Judgment might not have ended up being exactly what I wanted, but it confirmed that I want more of what Ryu Ga Gotoku Studios is putting out. And I am very interested to see what they do with the Yakuza series now that they have moved on from Kazuma Kiryu.

Battlefield 1

I bought Battlefield 1 during the recent PSN sale. That is likely a surprise to people who know me. I have long had little regard for first person shooters, and have never had much of an interest at all in multiplayer shooters. I was drawn to this particular game for its World War 1 setting. That was enough to get me to fork over the $10 it cost to give it a try.

My take on this game is going to be completely unfair. I feel I have to acknowledge that upfront. The Battlefield series is popular for its multiplayer; the single player campaigns exist and that is about it. So going into Battlefield to play the single player is pretty much by definition missing the point. I am not much of a multiplayer guy. I’ll play some fighting games and party games, but playing with other people is not something I really do. Even Monster Hunter, a favorite of mine, is usually a solo experience for me. I will play it online, but it makes it feel like a chore sometimes. I mostly just enjoy to play by myself and at my own pace. That is what I wanted out of Battlefield 1; to play through some WWI battles by myself. Technically, it delivered.

Battlefield 1 also did a good job of showing the breadth of the First World War. Its splintered single player campaigns range from France to Italy to Arabia. You experience early tank fighting, biplane dogfights, pitched battles on seafronts and mountainsides. It gives the player a little bit of everything. The problem is that almost none of it is any fun. Take the thing I was most excited for: the airplanes. The initial control scheme for the planes is insane. Or at least, it felt insane for someone who does not primarily play first person shooters. After thinking about it for a while, I think the control scheme does make sense when thinking about it through the lens of a shooter. For someone used to controlling an on screen character or vehicle through any other lens it is awkward at best. Luckily, the controls are remappable. Once you find something that works, it becomes tolerable. Frustrating, but tolerable. The game gives essentially two missions in the plane; one big assault defending bombers attacking a base, other defending London from a German bombing raid. Once they get going, they can be fun, but the game does not really explain the parameters.

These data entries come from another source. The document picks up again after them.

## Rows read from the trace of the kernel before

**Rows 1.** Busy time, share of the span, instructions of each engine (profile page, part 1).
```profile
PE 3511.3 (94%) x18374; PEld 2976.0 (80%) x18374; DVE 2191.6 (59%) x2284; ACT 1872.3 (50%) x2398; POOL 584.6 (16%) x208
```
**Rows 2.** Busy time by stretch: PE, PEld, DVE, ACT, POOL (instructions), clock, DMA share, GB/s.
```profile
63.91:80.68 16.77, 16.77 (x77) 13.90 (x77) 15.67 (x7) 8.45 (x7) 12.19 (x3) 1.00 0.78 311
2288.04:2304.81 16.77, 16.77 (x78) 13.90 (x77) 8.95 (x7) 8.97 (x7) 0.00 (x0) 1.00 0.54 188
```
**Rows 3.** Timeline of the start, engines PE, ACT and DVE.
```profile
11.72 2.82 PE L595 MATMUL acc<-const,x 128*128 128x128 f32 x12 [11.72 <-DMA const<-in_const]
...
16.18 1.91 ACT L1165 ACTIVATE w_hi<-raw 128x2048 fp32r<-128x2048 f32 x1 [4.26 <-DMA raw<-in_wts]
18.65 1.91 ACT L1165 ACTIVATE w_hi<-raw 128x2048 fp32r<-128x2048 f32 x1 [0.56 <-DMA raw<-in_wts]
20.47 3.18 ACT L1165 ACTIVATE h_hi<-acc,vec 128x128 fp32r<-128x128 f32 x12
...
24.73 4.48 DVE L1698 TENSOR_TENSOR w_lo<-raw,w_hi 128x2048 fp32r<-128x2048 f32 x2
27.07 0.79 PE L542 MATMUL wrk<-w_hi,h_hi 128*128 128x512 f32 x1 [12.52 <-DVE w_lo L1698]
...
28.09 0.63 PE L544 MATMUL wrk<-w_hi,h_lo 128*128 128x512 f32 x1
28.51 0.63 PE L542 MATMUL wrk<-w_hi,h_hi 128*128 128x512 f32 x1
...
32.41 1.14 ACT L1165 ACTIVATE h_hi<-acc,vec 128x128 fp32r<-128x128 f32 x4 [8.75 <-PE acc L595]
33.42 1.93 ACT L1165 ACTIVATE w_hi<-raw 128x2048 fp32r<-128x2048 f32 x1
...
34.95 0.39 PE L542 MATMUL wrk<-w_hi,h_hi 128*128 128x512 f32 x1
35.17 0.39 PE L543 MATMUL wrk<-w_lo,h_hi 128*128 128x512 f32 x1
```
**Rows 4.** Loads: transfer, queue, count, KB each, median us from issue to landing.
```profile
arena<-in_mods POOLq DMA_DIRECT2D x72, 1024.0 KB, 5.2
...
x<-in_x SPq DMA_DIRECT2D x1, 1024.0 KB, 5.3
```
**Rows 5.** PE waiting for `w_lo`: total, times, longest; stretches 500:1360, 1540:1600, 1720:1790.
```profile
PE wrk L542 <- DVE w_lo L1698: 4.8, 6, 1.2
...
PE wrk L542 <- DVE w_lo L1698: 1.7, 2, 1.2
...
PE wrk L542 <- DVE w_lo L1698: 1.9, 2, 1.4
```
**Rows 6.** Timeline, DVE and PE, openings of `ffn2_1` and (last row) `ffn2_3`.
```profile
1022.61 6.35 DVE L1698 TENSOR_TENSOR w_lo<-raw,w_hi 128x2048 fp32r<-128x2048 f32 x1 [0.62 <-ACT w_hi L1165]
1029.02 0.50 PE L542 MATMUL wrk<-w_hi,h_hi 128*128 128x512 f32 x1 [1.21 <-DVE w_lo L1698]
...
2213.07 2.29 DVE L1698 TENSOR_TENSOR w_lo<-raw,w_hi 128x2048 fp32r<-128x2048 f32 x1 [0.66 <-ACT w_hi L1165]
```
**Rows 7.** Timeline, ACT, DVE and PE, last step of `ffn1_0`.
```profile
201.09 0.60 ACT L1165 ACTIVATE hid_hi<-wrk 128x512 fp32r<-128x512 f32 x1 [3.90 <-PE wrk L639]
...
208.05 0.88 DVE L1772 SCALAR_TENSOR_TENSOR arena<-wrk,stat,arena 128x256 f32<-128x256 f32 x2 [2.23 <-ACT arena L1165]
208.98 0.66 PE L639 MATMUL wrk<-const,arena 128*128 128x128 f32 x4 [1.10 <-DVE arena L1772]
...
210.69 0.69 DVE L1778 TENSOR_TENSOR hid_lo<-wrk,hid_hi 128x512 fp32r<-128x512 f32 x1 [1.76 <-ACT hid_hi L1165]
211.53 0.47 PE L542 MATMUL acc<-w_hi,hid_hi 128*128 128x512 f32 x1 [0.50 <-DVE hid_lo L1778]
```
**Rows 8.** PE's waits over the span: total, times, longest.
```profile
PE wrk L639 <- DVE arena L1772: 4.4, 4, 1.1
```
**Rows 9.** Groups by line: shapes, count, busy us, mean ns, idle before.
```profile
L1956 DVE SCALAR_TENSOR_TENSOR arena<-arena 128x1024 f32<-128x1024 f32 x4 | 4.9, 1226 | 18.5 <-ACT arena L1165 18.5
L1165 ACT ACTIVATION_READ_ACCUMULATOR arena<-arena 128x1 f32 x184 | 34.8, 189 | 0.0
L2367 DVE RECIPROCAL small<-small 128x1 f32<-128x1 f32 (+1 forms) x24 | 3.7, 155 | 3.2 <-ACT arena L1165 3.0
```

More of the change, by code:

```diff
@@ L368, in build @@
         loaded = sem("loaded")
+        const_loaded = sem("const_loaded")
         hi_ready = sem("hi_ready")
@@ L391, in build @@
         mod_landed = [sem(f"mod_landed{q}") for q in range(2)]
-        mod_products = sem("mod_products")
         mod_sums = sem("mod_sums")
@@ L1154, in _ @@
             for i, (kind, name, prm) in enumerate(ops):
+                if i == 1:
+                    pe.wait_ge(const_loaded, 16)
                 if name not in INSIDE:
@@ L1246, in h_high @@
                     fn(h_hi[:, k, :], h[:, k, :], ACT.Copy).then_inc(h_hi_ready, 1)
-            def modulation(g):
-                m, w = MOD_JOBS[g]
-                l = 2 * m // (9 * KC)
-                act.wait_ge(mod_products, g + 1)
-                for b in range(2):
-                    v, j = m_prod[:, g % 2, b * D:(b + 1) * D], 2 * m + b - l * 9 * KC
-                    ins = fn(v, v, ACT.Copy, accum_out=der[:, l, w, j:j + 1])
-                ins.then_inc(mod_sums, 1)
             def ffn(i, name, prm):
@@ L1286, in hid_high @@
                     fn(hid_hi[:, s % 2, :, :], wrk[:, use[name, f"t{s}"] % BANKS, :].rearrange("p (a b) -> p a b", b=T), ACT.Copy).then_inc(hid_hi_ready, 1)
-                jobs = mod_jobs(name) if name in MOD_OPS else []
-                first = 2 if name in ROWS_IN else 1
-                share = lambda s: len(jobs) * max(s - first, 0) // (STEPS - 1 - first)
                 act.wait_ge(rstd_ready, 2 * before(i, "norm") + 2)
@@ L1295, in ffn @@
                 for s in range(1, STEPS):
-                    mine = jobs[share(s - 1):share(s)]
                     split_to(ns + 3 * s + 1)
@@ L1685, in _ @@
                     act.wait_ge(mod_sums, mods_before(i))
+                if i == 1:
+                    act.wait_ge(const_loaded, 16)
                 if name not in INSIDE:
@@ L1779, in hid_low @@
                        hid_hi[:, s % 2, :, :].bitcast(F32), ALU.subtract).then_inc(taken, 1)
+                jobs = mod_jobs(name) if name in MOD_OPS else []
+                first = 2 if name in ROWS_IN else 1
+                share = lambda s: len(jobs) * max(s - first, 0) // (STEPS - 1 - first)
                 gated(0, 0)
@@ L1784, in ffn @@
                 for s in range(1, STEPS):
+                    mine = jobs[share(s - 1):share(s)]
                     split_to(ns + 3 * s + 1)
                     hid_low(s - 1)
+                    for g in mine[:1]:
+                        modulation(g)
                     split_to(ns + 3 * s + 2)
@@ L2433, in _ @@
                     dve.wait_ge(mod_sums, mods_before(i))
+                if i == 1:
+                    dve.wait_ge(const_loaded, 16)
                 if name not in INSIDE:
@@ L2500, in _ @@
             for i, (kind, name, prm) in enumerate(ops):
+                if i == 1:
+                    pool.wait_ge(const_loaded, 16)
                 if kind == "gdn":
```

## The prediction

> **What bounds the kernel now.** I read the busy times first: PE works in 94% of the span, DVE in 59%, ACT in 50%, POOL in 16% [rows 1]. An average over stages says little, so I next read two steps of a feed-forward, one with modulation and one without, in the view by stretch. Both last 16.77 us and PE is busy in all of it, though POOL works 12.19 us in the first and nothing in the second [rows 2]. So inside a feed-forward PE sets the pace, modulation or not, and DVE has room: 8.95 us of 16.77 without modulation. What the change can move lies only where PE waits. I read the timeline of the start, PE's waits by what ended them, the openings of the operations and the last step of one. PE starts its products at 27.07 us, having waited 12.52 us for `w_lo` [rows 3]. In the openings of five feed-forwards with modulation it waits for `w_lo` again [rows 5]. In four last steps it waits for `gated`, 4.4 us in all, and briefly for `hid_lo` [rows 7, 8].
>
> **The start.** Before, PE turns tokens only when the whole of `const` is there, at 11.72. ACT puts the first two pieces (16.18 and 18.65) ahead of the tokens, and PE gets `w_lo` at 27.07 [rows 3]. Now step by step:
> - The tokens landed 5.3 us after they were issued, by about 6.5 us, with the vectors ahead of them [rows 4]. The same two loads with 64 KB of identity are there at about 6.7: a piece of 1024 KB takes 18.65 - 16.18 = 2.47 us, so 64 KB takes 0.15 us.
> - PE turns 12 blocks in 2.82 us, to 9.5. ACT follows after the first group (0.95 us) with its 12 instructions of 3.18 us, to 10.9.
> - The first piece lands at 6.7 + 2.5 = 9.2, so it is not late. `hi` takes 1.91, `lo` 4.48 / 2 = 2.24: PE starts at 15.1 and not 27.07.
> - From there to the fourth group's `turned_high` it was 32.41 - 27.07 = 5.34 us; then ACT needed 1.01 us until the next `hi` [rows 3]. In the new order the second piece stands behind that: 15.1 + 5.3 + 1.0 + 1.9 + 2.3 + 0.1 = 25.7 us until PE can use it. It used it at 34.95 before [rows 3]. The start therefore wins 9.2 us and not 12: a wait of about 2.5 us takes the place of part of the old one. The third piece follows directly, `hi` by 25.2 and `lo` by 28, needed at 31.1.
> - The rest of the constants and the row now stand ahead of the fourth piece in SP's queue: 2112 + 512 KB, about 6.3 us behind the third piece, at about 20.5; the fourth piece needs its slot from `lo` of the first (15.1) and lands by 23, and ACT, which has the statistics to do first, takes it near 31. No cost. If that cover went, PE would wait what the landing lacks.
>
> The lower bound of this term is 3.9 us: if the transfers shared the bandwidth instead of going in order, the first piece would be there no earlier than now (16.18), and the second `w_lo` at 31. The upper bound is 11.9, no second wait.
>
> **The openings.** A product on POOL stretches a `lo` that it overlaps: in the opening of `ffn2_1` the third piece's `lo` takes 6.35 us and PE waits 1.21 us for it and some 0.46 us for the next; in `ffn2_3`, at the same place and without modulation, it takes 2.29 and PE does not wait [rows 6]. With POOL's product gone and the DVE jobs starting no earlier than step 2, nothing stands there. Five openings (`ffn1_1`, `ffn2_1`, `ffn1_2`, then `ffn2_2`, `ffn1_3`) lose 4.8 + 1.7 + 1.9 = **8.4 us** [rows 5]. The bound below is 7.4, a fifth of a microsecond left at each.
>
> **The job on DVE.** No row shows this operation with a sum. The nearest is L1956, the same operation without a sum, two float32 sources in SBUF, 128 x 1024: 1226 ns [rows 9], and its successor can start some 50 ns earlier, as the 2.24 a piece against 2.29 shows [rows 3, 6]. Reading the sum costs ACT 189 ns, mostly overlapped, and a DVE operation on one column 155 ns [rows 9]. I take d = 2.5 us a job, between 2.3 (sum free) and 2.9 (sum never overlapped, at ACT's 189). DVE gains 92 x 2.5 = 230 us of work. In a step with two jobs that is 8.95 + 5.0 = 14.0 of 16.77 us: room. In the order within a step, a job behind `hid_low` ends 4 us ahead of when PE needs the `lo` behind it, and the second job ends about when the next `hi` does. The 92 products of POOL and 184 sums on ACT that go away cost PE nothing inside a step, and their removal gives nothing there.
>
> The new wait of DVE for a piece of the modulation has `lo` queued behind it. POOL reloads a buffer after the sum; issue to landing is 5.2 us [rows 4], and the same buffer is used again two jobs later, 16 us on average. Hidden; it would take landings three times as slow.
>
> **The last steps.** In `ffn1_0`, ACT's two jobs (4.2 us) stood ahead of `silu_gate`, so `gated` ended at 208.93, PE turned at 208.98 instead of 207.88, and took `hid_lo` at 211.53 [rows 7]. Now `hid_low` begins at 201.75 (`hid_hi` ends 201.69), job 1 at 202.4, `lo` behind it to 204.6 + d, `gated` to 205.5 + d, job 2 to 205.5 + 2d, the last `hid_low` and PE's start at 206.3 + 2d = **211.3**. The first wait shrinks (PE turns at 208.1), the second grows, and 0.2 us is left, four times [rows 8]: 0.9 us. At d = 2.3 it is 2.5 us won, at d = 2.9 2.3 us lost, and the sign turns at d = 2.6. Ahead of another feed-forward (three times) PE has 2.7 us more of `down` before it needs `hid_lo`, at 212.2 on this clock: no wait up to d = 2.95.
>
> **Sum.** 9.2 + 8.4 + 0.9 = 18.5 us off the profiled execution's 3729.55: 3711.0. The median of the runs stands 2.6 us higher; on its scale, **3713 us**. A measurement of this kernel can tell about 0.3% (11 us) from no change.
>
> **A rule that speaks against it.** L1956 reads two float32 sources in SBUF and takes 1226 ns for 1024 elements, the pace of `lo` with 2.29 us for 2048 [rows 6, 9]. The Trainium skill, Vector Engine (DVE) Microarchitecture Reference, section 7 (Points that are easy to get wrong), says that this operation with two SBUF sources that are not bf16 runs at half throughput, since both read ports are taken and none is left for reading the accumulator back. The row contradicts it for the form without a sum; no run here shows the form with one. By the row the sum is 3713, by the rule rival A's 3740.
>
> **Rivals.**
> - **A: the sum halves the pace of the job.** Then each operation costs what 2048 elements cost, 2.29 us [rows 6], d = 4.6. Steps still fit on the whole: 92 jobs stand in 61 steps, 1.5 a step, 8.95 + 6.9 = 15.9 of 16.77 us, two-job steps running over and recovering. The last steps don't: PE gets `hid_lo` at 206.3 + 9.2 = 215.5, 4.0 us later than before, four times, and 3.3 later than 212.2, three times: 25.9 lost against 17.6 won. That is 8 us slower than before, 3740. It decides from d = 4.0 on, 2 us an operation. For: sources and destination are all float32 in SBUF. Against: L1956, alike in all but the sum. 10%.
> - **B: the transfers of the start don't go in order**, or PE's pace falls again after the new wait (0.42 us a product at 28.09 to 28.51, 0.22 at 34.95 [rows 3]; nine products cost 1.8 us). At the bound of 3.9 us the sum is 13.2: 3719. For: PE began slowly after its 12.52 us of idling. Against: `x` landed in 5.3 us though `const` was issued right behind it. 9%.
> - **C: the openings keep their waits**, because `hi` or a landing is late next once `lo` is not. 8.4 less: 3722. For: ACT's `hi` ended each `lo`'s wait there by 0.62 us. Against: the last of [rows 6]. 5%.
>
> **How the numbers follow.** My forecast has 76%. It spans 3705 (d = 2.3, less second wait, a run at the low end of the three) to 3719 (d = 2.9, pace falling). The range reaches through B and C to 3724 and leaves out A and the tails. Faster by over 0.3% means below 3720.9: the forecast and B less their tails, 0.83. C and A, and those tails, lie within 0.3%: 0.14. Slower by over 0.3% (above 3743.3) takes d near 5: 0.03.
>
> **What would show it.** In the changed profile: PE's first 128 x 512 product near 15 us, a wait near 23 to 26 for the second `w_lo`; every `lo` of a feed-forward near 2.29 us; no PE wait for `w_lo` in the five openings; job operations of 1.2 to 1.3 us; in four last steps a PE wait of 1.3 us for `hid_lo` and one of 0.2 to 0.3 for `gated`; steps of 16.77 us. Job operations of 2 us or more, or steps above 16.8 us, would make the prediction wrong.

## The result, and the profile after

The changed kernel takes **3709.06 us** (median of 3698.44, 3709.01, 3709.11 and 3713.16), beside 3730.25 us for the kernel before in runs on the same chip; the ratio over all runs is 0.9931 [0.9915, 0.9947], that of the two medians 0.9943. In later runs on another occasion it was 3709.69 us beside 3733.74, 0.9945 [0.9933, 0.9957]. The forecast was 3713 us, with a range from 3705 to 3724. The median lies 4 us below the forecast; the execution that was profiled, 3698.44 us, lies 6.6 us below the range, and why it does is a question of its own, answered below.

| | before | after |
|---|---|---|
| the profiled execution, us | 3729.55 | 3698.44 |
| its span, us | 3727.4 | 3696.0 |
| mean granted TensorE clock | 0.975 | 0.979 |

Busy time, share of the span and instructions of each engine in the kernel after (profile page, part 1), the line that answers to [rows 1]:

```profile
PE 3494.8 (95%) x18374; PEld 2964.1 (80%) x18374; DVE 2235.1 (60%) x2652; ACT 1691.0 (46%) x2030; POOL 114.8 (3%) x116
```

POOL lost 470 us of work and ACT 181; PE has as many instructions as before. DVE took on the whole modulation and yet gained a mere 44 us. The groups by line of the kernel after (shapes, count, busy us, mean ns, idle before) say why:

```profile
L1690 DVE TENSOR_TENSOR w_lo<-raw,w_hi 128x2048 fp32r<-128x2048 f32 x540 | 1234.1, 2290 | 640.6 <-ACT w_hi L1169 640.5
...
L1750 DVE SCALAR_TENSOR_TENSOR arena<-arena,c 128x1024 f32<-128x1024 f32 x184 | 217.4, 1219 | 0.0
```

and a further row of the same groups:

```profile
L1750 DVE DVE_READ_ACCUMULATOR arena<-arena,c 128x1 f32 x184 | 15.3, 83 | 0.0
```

The game also loves to put the player into situations that, in the story of the campaign, call for stealth. However, the game does not really give the player the tools to play stealthily. I am not sure the game really intends for the player to be stealthy. The most interesting one is the Arabian set section of the campaign. The player has to send three messages from three separate bases. The game hints at sneaking in, but the game gives few sneaking tools. In set up, it feels like a mission out of Metal Gear Solid 5. In execution, it shows how great a game Metal Gear Solid 5 was. Part of the problem is on me: I am not a huge fan of shooting. If the game gives me a peaceful option, I will take that option. Battlefield 1 suggests such options, then pushes the player to go in guns blazing.

Maybe that is why the Italian campaign was the most satisfying. The Italian campaign is the most straightforward of the bunch. It puts the player in a pitched battle, shooting his way up a mountain. Eventually, you are searching for your lost brother, but it is mostly just a series of stages for shooting everything that moves. It works. It is fun to go from bunker to bunker, tearing through enemy troops. Any time the games tries something more complex with its single player missions, it stumbles, but those straightforward shooting missions were solid.

I haven’t said much about the stories, because there is nothing much to say. They range from bland to forgettable, with the one interesting one being the biplane story. It is interesting because it tries to bring in some unreliable narrator stuff that only really shows up there and only serves to undercut the most fun story they put together. There isn’t much to say.

Honestly, I am a little disappointed in myself for buying this game. I have pretty much stopped playing games that are mostly about killing other people. That is something I’ve grown increasingly uncomfortable with as I’ve grown older. It is not that I begrudge anyone else their enjoyment of shooters or anything similar, but I personally don’t really enjoy them. It is kind of arbitrary; I love the Yakuza games and they are incredibly violent. But most of the fights in the Yakuza series ostensibly leave the losers alive. Even something like Metal Gear Solid, which features a lot of killing, at least mostly leaves it up to the player on whether to kill people or not. Shooter, on the other hand, don’t really have options. You shoot things. I bought Battlefield 1 for its novel setting. I thought that maybe that would be enough to get me into a shooter. It didn’t. I am ready to take another decade long break from the genre.

Final Fantasy VIII Remastered

I haven’t played Final Fantasy VIII since soon after it was released. Or at least, soon after it was released on PC. That said, it is still a game that means a whole lot to me. FF8, along with Pokemon Gold and Silver, was on of the first games that I closely followed prior to release.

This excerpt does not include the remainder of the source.